男らは作業を終えるとその場で全額の支払いを求め、現金を所持していなかった母親を近くのATMまで行かせ金を引き出させたという。
(「マッハ鍵サポート」の被害者 Aさん)
「私が領収書を見てびっくりしたので。問い合わせても偽名で住所もなく全部ウソの領収書だと確認したので。電話してもつながらないし…」
請求書には会社名が書かれ、住所や電話番号などが記されているが、電話は通じなかったという。
請求書に書かれた住所を記者が訪れると…
取材班が請求書に書かれていた住所に向かってみた。
(記者リポート)
「住所はここですね。ただ事務所や会社のようなものは無くて、ガレージですね」
ガレージにいた人に話を聞いた。
(ガレージを利用する人)
「私はもうここは30年くらいかな。(ガレージが建ったのは)その前だから40年くらい前かな。(Q鍵の修理の会社なんですけれども全く知らないですか?)いや、知らないですね」
この場所は数十年前からガレージになっていて「鍵の業者は知らない」と話した。請求書に書かれた電話番号に取材班も何度も電話をかけたがつながらなかった。
電話で取材「高額請求の認識は?」
「マッハ鍵サポート」の被害を訴える人が相次ぎ、警察の捜査が続く中、取材班は運営会社とされる「株式会社キセキ」という会社を割り出した。その社長が今回逮捕された佐野精希容疑者だった。9月3日、会社に電話をかけてみると、担当者が電話に出た。
(担当者)「もしもし」
(記者)「株式会社キセキさんでしょうか?」
(担当者)「はい、そうです」
(記者)「代表の佐野精希さんですか?」
(担当者)「いえ、違います」
(記者)「代表の佐野精希さんはどちらにおられますか?」
(担当者)「基本的に僕らが電話を受けて対応するので、直接社長が受けて対応することはないと思います」
(記者)「『マッハ鍵サポート』を運営しているのは『キセキ』さんですか?」
(担当者)「一応、フランチャイズ契約とかしていて、他の業者さんも入っていますけれども」
(記者)「高額請求をされているという認識はありますか?」
(担当者)「何の案件かも、フランチャイズ先の業者が行ったのかもしれないので、その辺は全くわからないので」
会社側は取材に対して「わからない」などと繰り返し、佐野容疑者に取材を申し込んだが結局応じることはなかった。

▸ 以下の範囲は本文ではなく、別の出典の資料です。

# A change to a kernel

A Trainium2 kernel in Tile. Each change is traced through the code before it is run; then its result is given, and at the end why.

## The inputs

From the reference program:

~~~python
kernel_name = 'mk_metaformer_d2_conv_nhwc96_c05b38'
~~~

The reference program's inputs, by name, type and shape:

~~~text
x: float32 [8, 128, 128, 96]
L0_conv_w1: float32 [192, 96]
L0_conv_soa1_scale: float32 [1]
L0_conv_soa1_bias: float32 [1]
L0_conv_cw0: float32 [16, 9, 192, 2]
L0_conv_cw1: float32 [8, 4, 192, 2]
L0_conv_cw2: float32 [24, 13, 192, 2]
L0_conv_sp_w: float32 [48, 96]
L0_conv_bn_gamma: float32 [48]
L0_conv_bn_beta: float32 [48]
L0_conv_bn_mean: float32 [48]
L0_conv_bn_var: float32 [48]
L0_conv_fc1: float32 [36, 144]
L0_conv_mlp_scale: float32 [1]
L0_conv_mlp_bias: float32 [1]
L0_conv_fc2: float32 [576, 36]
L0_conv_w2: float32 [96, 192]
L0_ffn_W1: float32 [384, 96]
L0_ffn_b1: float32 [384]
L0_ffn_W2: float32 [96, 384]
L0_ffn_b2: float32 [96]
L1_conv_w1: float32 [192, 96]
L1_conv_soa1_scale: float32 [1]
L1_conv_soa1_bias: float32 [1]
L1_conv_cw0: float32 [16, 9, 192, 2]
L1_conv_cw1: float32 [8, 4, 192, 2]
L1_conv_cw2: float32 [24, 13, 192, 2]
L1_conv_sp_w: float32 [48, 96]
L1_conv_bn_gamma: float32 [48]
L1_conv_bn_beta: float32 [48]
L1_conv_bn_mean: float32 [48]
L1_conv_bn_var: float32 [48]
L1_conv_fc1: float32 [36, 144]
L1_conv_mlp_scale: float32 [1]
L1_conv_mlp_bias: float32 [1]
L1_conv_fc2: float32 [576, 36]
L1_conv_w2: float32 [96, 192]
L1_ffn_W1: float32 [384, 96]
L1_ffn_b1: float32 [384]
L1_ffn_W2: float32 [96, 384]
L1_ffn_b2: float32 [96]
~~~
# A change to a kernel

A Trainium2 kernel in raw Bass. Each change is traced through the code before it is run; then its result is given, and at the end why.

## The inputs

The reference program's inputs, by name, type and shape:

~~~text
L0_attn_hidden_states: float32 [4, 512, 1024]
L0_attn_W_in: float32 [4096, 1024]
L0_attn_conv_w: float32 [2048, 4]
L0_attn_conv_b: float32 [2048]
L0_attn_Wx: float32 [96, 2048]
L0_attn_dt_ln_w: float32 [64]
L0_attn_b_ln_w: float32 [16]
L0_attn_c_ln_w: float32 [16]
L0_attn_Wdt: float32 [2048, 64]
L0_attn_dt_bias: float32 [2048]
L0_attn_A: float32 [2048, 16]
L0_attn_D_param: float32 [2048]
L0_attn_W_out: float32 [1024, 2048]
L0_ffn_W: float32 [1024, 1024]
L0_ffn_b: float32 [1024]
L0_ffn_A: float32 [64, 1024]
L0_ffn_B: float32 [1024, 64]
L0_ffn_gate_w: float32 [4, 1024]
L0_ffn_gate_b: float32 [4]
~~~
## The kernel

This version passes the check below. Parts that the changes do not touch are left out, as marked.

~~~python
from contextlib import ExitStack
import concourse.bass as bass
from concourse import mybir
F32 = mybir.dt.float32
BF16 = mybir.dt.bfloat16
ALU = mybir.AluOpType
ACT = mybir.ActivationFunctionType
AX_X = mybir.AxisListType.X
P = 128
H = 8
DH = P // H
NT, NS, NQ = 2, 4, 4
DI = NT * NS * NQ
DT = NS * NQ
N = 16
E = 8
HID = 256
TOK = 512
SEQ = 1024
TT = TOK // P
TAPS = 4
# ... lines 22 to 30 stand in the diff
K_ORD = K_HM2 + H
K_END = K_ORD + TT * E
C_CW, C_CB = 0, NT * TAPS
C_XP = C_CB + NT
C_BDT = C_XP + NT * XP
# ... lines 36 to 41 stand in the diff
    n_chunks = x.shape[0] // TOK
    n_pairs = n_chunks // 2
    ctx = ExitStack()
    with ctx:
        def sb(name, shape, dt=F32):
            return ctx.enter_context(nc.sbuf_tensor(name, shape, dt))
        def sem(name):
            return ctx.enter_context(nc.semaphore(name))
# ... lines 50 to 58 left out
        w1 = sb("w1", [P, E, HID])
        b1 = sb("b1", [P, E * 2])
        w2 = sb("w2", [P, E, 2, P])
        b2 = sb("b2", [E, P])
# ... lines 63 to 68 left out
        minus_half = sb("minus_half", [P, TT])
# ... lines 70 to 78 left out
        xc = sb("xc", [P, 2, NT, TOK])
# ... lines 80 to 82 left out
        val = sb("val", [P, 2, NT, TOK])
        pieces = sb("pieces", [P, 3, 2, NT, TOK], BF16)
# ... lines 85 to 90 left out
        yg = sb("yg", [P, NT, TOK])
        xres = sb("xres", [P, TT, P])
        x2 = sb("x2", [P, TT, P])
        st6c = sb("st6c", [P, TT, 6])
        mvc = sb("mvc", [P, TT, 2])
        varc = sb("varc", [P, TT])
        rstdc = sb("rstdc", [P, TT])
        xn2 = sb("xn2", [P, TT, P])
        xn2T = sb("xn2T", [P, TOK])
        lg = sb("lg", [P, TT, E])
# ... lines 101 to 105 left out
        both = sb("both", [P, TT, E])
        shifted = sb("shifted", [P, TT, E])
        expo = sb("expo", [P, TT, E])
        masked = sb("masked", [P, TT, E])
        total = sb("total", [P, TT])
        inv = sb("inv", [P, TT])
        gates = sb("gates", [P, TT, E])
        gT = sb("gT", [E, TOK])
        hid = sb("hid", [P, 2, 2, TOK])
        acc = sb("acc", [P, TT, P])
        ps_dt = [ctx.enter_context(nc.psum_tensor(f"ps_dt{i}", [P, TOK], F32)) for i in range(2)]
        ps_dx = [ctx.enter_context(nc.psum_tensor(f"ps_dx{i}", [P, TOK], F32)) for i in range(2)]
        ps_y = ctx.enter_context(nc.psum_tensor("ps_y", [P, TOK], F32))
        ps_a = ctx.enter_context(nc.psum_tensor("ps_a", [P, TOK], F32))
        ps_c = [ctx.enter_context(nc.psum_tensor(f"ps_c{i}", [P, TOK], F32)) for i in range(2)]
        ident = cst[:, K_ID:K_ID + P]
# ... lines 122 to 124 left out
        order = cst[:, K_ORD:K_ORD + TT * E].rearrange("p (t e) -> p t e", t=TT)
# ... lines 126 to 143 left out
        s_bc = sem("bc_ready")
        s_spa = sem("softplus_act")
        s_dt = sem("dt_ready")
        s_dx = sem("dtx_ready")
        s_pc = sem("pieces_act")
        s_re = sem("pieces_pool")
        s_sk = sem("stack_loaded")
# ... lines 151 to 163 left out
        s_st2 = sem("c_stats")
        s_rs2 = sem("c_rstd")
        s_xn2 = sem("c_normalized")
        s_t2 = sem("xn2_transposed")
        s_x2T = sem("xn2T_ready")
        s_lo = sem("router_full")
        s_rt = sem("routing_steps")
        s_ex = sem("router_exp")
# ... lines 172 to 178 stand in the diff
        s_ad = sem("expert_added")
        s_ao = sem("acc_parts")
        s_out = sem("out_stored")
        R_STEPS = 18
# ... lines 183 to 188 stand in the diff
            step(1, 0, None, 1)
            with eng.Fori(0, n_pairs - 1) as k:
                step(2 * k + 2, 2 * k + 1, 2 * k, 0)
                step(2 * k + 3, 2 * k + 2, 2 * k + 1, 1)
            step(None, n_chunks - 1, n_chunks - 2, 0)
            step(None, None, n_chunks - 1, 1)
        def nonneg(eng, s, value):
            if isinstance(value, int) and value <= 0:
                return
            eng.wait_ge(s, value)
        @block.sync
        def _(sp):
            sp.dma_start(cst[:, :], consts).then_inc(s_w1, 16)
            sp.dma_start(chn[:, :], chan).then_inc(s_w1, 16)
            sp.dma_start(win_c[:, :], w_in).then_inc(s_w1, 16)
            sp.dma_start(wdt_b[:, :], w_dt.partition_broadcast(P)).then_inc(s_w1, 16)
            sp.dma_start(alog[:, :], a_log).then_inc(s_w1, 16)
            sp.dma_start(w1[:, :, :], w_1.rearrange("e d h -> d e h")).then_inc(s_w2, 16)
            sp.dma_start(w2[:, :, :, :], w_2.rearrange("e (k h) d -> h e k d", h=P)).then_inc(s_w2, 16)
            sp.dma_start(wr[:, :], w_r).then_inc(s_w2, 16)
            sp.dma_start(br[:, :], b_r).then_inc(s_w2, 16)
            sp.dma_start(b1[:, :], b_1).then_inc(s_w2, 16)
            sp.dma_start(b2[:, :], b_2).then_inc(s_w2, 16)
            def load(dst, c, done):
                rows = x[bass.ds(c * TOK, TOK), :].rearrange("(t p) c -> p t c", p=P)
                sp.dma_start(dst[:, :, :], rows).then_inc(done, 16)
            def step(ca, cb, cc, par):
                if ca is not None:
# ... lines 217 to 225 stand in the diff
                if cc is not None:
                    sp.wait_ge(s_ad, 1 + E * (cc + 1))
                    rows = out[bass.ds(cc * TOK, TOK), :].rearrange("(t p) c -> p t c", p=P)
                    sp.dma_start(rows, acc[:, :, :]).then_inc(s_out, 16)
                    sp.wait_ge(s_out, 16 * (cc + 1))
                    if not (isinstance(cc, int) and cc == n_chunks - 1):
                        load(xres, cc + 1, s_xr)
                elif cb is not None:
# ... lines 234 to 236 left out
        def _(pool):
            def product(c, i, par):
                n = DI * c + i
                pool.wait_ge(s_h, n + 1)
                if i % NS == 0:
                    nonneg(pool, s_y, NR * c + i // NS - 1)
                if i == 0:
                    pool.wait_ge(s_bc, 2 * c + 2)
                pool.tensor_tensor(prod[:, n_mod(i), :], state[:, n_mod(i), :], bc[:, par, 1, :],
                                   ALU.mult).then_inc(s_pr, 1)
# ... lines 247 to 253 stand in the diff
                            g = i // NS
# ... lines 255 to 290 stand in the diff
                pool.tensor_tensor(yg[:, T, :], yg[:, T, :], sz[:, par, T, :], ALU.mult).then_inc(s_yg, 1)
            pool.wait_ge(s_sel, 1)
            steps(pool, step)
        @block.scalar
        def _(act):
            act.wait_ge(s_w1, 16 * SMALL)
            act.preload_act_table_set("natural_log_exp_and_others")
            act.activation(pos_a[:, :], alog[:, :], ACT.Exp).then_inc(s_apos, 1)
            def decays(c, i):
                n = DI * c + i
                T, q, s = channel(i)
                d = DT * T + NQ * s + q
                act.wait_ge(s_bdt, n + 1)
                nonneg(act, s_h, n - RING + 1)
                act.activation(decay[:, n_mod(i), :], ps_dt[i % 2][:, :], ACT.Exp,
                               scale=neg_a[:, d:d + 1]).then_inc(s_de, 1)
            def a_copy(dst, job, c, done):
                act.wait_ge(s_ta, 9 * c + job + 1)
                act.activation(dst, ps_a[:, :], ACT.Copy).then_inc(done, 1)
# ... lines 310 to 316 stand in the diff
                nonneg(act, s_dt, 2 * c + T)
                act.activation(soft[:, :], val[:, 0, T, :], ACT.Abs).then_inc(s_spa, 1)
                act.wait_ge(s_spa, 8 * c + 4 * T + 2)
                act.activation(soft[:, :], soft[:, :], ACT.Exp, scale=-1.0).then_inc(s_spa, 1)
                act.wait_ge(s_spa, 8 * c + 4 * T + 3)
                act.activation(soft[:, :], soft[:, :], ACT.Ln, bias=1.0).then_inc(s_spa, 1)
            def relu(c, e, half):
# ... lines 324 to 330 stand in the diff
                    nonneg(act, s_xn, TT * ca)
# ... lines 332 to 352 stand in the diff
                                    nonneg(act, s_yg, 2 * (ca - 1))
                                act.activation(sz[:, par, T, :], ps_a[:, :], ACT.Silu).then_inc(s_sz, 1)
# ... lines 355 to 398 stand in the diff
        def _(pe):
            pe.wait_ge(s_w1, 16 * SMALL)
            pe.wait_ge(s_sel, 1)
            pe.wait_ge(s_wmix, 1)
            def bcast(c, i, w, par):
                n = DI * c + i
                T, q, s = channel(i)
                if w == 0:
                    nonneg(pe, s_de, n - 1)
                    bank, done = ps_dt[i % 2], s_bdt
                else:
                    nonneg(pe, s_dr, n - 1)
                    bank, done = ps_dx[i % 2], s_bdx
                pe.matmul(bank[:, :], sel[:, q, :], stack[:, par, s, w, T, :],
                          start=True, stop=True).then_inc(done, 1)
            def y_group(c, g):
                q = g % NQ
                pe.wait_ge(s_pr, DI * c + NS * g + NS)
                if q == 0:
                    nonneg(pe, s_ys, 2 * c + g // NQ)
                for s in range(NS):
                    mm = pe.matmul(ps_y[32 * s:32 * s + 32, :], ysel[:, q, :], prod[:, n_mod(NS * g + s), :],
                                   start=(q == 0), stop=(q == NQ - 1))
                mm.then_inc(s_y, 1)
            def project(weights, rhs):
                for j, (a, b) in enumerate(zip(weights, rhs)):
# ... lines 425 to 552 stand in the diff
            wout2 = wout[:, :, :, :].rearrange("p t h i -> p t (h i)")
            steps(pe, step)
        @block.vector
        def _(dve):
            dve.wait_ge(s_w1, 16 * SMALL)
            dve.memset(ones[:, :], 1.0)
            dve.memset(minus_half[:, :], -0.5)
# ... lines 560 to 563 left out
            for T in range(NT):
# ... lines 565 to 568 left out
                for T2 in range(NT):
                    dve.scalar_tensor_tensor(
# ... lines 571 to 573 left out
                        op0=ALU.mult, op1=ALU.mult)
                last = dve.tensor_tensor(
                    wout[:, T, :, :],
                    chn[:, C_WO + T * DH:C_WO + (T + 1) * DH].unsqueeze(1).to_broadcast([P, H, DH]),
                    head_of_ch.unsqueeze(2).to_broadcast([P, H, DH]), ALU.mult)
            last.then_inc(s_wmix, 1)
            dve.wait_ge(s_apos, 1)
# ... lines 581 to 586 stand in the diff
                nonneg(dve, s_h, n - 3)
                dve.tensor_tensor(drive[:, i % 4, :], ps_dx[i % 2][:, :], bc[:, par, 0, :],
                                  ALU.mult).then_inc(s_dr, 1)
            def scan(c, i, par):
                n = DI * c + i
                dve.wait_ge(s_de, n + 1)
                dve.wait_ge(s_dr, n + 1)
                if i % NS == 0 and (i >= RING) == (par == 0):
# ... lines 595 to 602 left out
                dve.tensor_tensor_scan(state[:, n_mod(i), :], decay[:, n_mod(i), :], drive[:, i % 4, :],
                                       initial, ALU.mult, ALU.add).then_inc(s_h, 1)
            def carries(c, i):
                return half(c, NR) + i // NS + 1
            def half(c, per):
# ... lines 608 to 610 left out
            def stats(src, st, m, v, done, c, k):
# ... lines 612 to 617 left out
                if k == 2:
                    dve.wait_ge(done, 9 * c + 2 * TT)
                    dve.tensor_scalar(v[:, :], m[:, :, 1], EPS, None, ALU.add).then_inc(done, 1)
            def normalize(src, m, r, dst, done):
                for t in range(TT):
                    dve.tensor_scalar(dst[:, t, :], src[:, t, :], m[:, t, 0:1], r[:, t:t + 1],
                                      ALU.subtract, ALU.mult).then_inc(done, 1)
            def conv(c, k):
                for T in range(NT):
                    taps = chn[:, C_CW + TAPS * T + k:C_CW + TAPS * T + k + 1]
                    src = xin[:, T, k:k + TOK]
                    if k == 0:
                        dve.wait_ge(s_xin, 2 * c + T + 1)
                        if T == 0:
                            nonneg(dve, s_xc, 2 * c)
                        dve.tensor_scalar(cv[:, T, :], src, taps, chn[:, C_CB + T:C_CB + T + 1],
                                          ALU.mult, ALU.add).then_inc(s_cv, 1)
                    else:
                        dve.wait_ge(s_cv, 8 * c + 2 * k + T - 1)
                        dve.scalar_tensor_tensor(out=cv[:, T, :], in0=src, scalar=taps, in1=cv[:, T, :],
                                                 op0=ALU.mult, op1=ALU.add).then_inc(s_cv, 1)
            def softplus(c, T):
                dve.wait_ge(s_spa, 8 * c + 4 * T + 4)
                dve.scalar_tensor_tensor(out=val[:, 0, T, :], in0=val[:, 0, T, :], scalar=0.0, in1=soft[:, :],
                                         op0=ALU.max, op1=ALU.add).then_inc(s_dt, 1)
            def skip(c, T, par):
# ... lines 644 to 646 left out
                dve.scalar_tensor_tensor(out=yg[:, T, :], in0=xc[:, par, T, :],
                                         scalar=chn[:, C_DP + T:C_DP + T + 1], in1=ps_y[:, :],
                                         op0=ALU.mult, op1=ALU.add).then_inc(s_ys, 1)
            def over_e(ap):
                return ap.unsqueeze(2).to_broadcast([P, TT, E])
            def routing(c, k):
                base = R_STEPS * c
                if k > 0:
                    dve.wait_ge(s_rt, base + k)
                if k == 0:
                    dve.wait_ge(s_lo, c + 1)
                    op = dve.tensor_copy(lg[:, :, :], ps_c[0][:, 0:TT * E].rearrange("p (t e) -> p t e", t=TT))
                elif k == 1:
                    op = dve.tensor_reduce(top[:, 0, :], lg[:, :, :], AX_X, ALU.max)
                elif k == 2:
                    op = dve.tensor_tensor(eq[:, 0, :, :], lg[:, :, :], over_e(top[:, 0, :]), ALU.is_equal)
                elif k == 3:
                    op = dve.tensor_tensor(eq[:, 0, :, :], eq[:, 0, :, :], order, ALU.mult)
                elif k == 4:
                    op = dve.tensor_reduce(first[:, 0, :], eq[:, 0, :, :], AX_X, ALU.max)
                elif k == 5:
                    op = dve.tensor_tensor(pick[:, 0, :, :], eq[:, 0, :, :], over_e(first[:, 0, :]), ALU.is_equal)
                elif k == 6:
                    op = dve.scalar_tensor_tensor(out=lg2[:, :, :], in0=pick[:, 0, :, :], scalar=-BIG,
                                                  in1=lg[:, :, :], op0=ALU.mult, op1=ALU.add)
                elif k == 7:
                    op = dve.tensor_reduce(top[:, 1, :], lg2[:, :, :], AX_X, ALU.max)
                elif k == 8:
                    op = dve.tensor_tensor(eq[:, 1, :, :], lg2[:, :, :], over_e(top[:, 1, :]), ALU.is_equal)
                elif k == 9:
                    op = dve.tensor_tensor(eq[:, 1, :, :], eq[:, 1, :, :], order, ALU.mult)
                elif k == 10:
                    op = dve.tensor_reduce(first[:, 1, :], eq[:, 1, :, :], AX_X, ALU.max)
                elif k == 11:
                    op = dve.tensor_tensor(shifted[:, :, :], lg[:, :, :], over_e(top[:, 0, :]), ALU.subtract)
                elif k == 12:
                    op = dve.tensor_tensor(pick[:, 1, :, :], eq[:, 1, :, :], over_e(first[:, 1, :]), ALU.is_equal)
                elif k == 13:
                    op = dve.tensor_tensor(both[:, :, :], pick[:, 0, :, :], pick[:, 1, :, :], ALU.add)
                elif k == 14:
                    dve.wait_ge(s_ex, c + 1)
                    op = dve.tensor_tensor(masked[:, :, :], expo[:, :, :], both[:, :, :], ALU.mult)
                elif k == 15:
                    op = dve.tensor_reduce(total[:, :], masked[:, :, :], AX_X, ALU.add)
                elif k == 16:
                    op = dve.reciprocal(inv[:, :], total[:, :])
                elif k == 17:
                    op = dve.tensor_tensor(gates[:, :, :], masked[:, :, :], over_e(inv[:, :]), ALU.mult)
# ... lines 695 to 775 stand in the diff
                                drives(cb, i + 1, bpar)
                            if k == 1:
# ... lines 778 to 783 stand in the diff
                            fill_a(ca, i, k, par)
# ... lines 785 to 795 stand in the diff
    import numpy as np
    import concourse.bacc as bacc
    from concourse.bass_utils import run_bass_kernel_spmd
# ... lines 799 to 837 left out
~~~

捜査関係者によると、「高額請求をされた」などの被害相談が数十件寄せられていて、追及から免れるために虚偽の住所などを記載していたとみられている。
被害にあわないために…気を付けるポイントは?
取材班は今回、別の鍵の専門業者にAさんの74万円の請求書を見てもらった。
(カギの救急車・近鉄八尾駅前店 店長)
「えー、扉を換えたわけじゃないですよね。絶対頼んじゃだめですよね。それにしてもちょっとひどすぎる金額なんですけれども…」
カギの救急車によると、ベランダの鍵を解錠する相場は1か所当たり1万円程度で、玄関の鍵も1か所当たり2万円~3万円程だという。
(カギの救急車・近鉄八尾駅前店 店長)
「お店をかまえて、できればある程度年数やっているところの方が安心度は高いと思うんですよね。できれば数社に値段を聞いてみる。こういった業者に依頼する確率は減らしていけるかな」
誰でも陥る可能性のある「鍵トラブル」につけ込んだ今回の事件。警察は詐欺容疑も視野に捜査を進めている。